Forward-Looking Statements

 

This announcement may include statements that are not statements of historical fact, or “forward- looking statements,” including with respect to the JT Group’s proposed acquisition of VGR. Such forward-looking statements include, but are not limited to, the ability of the JT Group and VGR to complete the transactions contemplated by the merger agreement, including the parties’ ability to satisfy the conditions to the consummation of the offer contemplated thereby and the other conditions set forth in the merger agreement, statements about the expected timetable for completing the transaction, the JT Group’s and VGR’s beliefs and expectations and statements about the benefits sought to be achieved in the JT Group’s proposed acquisition of VGR, the potential effects of the acquisition on both the JT Group and VGR, the possibility of any termination of the merger agreement, as well as the expected benefits and success of any combination product.
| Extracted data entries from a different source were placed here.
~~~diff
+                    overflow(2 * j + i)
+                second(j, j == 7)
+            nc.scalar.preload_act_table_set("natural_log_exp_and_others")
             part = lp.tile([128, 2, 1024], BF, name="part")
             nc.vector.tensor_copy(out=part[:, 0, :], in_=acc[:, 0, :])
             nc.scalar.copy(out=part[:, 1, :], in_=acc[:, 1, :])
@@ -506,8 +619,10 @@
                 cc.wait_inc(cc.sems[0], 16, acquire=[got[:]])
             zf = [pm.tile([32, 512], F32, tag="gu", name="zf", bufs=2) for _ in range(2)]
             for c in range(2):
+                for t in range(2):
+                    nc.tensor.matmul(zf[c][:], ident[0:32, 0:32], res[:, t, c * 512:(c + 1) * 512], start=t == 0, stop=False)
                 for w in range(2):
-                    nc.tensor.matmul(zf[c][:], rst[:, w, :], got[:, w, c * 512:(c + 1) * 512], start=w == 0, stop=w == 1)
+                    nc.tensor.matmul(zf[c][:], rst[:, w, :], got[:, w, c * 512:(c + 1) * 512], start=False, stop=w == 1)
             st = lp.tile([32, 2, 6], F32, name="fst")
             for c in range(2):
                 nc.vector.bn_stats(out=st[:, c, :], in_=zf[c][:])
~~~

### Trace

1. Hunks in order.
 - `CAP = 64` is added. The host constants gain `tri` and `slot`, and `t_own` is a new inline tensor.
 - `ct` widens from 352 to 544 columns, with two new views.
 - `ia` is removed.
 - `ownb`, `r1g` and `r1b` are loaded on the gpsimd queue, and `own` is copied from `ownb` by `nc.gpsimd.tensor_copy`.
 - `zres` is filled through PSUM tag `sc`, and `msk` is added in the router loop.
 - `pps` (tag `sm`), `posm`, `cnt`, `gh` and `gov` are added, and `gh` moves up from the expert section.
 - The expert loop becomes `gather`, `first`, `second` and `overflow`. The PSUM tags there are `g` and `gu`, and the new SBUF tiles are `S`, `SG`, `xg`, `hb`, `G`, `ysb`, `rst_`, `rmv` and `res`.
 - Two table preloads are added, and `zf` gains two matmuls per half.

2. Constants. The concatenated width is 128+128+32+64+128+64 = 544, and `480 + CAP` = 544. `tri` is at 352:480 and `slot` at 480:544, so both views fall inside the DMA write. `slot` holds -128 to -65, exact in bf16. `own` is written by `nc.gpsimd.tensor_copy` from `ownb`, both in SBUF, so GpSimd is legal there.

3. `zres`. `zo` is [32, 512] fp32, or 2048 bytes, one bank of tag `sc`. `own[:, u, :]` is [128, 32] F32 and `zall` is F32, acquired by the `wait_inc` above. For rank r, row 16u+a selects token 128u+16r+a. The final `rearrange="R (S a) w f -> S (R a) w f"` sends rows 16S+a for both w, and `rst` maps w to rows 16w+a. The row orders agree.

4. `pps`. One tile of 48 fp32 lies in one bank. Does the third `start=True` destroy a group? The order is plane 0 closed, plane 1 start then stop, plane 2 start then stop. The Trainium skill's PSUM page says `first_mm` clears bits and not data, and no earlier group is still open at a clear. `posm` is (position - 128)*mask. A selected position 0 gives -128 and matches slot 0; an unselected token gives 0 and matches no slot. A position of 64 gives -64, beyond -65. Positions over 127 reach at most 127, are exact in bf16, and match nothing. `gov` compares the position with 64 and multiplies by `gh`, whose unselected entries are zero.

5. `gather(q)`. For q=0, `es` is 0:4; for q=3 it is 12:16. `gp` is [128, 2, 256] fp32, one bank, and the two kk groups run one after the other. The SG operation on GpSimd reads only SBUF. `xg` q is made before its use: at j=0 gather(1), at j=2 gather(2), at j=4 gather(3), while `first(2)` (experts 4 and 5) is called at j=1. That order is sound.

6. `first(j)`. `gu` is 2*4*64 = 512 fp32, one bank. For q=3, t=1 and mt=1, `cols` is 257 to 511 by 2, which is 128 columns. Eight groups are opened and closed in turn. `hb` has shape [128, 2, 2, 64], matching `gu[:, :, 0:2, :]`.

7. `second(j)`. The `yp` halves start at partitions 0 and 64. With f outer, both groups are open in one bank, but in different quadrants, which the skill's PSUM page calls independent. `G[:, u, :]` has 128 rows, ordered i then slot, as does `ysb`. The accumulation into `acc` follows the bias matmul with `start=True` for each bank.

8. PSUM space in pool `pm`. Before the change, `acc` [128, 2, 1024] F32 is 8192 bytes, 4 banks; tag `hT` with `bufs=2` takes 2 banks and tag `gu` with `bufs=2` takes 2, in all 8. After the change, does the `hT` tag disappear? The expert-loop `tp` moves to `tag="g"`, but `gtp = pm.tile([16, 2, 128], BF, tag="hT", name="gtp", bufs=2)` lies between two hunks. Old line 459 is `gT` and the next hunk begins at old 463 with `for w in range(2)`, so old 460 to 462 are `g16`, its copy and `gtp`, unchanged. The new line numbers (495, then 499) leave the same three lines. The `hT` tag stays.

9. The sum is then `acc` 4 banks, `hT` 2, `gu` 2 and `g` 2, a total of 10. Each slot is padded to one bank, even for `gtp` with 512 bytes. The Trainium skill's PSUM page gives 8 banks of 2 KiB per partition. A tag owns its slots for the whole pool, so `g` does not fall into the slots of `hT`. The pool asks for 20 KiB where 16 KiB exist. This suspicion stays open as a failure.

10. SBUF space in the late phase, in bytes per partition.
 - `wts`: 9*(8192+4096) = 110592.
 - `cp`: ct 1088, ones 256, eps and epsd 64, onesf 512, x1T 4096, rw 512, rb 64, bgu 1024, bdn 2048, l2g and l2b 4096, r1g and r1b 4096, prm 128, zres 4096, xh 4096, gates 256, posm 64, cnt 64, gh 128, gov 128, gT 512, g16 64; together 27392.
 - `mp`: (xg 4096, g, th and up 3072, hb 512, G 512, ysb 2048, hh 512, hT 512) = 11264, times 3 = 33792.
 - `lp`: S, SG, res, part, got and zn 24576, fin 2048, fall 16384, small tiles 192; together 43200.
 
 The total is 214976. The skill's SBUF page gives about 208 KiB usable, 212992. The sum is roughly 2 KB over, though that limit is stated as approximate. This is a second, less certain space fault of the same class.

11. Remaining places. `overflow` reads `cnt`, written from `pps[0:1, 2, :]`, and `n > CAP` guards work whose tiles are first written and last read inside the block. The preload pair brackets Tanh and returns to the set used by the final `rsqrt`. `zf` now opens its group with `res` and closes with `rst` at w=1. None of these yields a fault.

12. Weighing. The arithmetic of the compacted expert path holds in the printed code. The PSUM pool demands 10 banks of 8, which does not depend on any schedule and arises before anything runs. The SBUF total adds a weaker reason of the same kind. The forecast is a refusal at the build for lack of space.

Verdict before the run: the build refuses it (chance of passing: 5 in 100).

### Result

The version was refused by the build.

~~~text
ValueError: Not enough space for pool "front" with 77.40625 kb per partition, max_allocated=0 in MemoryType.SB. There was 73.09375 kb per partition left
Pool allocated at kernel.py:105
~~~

These statements are based upon the current beliefs and expectations of the JT Group’s and VGR’s management and are subject to significant risks and uncertainties. There can be no guarantees that the conditions to the closing of the proposed transaction will be satisfied on the expected timetable or at all. If underlying assumptions prove inaccurate or risks or uncertainties materialize, actual results may differ materially from those set forth in the forward-looking statements.

 

Risks and uncertainties include, but are not limited to, uncertainties as to the timing of the offer and the subsequent merger; uncertainties as to how many of VGR’s stockholders will tender their shares in the offer; the possibility that various conditions to the consummation of the offer and the merger contemplated by the merger agreement may not be satisfied or waived; the ability to obtain necessary regulatory approvals or to obtain them on acceptable terms or within expected timing; the effects of disruption from the transactions contemplated by the merger agreement and the impact of the announcement and pendency of the transactions on VGR’s business; the risk that stockholder litigation in connection with the offer or the merger may result in significant costs of defense, indemnification and liability; general industry conditions and competition; general economic factors, including interest rate and currency exchange rate fluctuations; the impact of COVID-19; the impact of tobacco industry regulation and tobacco legislation in the United States and internationally; competition from other products; and challenges inherent in new product development, including obtaining regulatory approval.

 

Neither the JT Group nor VGR undertakes any obligation to publicly update any forward-looking statement, whether as a result of new information, future events or otherwise, except to the extent required by law. Additional factors that could cause results to differ materially from those described in the forward-looking statements can be found in Japan Tobacco Inc.’s integrated report for the year ended December 31, 2023, VGR’s Annual Report on Form 10-K for the year ended December 31, 2023 and VGR’s Quarterly Reports on Form 10-Q for the three months ended March 31, 2024 and June 30, 2024, in each case as amended by any subsequent filings made with the SEC. These and other filings made by VGR with the SEC are available at www.sec.gov.